The three new men, two so- called 'Coloureds' and one Indian, are all veterans of the discredited tri-cameral parliament who have crossed the floor in the last year to the National Party. Jac Rabie and Abe Williams, of the House of Representatives, and Bhadra Ranchod, of the House of Delegates, were each appointed to head junior ministries - Population Development, Sport and Tourism respectively.

Both the ANC and the liberal Democratic Party dismissed the moves as empty gestures. They were interpreted by yesterday's South African press as representing a not particularly convincing attempt by Mr de Klerk to gear up for multi-racial elections.

The ANC's gesture was somewhat more substantial, if hardly surprising. They said they would call for the lifting of most international sanctions once several steps had been taken towards representative government: a date had to be set for elections; a Transitional Executive Council, a multi-party body to pave the way for a free and fair poll, had to be in place; and independent electoral and media commissions established.

This done, sanctions would be lifted on diplomatic relations, gold coins, trade, new investment and loans. Rather more critical sanctions on arms trading and oil would remain in place, however, until the interim government of national unity had been elected.

Not untypically, it was Winnie Mandela's gesture which contained the most drama, if the least substance. Perpetuating a trend of recent weeks, she wrote an article in yesterday's Sunday Star attacking the 'power-mongering' ANC leadership. She claimed that a 'secret cabal' was planning to ease her estranged husband out of the ANC presidency and replace him with the secretary-general, Cyril Ramaphosa.

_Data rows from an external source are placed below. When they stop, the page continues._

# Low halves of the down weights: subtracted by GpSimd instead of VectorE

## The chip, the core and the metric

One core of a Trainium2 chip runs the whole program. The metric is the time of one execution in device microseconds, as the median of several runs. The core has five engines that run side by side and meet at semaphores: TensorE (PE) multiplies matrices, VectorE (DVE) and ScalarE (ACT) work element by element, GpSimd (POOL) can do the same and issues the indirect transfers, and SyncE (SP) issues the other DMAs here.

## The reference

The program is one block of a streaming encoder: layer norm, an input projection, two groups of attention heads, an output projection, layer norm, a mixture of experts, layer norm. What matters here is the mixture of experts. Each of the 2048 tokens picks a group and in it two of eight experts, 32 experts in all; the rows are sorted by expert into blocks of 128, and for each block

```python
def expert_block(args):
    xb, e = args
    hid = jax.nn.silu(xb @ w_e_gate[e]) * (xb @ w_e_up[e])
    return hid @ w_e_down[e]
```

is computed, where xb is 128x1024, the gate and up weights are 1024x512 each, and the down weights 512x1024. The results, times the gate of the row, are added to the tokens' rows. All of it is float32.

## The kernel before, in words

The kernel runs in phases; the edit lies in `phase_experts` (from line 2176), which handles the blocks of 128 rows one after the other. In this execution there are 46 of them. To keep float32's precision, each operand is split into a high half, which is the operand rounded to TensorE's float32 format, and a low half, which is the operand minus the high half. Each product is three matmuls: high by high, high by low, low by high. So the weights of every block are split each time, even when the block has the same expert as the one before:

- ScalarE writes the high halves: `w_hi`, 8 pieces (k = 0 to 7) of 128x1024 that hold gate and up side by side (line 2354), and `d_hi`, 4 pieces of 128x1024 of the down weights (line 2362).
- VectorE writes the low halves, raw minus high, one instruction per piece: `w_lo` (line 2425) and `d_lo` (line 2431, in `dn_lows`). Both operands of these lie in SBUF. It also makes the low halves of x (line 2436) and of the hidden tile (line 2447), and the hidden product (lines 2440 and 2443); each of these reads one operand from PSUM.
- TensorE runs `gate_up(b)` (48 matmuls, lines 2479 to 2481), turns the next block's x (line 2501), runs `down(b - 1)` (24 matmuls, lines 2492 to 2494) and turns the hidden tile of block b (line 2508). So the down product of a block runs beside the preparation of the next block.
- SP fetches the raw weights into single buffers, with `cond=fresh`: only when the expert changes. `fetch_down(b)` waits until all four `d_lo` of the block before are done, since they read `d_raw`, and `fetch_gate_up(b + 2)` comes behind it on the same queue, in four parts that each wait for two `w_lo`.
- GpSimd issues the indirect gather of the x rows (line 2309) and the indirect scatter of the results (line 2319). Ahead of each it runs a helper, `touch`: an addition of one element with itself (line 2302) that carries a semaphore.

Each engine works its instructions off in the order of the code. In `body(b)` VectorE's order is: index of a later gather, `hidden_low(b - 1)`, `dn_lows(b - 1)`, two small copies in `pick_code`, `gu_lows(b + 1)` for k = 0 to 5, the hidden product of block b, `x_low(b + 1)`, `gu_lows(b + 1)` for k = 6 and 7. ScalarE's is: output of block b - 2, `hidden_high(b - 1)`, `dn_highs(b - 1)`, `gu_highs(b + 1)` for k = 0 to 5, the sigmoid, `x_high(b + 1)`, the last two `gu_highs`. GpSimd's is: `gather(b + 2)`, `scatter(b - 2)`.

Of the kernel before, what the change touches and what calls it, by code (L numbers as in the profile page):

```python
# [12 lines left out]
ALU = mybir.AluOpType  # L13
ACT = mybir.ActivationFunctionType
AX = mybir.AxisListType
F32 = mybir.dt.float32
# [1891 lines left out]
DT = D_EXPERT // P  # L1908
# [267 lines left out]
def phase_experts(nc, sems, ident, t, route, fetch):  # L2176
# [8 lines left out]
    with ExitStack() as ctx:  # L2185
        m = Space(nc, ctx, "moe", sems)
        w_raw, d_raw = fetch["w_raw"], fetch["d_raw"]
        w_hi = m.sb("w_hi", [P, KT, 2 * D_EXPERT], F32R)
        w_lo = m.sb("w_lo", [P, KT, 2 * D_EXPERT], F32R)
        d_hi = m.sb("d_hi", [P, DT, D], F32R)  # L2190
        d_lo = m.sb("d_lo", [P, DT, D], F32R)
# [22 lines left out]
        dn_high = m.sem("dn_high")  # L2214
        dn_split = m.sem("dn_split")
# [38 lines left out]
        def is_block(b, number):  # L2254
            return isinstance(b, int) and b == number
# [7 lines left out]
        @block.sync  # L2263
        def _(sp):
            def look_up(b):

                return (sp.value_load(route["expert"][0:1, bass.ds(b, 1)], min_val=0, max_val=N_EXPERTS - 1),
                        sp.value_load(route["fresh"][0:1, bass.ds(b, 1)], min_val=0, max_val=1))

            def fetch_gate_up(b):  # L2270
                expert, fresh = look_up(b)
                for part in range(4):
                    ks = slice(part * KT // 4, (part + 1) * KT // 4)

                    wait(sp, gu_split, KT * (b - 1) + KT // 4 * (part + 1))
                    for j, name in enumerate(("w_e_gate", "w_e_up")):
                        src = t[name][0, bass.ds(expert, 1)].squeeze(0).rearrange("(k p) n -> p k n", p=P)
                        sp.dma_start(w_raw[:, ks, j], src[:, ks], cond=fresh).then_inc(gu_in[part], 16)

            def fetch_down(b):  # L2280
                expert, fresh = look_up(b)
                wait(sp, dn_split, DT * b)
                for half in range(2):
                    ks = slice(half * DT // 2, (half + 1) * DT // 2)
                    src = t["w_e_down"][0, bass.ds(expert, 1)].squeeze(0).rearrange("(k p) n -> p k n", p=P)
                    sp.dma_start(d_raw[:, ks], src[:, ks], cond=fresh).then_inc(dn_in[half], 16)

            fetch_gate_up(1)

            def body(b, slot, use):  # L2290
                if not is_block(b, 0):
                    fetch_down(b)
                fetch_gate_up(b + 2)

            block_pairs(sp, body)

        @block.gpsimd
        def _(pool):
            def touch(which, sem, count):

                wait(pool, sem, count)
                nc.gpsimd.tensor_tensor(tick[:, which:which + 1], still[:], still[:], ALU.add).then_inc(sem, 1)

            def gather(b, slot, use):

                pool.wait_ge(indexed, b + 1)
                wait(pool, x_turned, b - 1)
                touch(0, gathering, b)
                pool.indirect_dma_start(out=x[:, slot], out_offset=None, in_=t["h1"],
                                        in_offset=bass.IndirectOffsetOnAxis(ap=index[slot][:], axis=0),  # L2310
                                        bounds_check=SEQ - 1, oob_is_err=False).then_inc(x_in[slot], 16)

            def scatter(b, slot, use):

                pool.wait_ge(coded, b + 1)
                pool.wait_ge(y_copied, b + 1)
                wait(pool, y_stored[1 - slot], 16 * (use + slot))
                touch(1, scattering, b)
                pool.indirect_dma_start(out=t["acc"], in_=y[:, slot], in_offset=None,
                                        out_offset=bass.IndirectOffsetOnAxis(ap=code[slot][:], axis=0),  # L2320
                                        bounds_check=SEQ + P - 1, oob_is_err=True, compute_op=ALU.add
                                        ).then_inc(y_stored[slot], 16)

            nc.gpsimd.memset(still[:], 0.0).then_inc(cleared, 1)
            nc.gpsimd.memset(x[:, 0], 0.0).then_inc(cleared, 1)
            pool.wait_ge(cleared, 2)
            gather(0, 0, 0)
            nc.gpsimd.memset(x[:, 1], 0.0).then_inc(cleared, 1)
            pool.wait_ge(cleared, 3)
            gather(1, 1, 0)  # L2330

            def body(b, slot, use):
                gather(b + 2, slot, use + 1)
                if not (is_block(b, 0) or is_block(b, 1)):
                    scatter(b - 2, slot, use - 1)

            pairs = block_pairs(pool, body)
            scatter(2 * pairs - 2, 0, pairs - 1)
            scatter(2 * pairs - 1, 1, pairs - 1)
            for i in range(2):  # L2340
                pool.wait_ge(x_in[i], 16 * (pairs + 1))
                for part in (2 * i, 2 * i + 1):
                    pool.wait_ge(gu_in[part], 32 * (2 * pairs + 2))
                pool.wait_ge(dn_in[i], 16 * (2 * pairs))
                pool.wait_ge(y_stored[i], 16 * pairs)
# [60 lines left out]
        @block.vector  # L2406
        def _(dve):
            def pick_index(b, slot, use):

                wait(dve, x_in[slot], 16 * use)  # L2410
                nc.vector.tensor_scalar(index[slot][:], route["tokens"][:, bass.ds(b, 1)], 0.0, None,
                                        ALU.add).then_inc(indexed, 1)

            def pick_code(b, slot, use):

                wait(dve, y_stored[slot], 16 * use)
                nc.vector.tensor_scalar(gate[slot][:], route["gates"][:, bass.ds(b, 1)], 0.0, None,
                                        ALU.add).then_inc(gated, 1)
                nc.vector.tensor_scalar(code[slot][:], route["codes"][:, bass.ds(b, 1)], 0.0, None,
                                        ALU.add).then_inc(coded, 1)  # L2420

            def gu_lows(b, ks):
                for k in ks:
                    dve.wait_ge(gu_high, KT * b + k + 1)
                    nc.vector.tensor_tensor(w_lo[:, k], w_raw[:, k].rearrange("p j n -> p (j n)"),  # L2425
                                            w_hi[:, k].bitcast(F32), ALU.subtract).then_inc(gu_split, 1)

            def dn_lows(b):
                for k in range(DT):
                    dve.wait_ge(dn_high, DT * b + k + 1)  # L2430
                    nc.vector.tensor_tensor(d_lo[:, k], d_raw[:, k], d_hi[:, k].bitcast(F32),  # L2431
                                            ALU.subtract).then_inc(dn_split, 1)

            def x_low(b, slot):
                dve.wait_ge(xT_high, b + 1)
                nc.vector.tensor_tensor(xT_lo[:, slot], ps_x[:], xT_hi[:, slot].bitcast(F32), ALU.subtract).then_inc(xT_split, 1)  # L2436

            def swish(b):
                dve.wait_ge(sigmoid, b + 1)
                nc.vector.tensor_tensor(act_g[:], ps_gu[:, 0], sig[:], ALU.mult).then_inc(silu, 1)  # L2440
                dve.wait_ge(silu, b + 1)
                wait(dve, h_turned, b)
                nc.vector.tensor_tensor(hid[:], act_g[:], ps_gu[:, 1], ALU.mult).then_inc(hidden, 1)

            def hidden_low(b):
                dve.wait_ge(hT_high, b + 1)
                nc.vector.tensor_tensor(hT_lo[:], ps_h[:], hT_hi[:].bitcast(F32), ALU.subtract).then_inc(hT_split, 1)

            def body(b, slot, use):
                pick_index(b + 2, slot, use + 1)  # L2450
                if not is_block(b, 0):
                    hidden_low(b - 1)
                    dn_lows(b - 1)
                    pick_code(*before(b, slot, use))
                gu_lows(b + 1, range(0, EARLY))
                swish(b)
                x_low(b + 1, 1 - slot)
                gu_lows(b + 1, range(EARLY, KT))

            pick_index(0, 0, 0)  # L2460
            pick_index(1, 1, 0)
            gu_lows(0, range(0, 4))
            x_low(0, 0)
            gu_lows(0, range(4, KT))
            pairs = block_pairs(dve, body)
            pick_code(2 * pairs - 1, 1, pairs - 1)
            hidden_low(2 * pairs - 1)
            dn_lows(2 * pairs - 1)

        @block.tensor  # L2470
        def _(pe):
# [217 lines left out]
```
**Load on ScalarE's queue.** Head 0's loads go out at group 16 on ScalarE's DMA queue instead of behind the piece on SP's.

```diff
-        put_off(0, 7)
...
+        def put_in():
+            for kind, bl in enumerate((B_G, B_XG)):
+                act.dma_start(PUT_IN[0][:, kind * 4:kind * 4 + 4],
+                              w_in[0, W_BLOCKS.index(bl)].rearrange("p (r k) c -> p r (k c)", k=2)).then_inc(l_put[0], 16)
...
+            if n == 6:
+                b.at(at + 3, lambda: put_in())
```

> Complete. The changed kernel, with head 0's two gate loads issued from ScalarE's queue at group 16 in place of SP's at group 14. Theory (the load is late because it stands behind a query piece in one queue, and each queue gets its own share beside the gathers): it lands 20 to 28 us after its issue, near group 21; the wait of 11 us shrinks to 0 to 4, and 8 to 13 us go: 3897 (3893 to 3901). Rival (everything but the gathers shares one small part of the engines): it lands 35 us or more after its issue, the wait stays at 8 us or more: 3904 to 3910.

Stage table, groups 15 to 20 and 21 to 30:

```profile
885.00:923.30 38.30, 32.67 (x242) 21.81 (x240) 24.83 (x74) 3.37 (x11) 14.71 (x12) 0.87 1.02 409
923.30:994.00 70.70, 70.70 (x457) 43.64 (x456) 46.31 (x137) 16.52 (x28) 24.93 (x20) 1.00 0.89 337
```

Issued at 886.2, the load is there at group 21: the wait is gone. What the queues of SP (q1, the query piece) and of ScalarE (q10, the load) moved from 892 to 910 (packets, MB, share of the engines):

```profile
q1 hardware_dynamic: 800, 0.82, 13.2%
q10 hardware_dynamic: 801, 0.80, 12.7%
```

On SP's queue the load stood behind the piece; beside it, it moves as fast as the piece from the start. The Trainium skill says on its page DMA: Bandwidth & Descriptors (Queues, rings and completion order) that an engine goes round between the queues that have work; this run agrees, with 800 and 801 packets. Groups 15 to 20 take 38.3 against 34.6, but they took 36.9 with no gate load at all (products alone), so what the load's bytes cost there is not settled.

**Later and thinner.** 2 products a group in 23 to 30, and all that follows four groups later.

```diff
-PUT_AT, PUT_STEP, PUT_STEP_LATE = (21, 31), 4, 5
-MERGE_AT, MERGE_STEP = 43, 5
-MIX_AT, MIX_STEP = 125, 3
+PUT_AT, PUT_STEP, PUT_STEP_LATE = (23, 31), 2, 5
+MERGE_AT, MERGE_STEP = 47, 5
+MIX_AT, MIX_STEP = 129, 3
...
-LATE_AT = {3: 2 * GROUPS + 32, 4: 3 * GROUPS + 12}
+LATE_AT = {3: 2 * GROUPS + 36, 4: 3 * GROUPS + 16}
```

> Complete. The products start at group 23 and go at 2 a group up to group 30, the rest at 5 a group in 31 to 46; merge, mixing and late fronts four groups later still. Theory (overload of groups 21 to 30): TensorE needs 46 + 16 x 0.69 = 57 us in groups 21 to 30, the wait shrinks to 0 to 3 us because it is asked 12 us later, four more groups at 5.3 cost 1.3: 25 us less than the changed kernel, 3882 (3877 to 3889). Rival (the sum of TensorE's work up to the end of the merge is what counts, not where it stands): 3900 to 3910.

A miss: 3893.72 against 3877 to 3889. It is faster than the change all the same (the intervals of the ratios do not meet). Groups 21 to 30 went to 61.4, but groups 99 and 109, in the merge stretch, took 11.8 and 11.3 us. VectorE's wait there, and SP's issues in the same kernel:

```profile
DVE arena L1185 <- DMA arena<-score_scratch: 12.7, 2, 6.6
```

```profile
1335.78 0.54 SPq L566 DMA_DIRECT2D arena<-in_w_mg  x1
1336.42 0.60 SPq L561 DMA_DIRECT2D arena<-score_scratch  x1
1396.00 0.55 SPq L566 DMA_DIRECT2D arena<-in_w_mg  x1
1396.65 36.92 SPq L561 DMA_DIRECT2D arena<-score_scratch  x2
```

Officially, the ANC rejected Mrs Mandela's claims out of hand. Privately, ANC officials pointed out that Mr Ramaphosa, only 40, knew as well as anybody that the best guarantee of his future pre-eminence lay not only in Mr Mandela remaining president of the organisation during the elections, but in becoming president of the country after them. 'The spectacle Winnie is presenting is at one level quite mad, at another, simply sad,' said an official.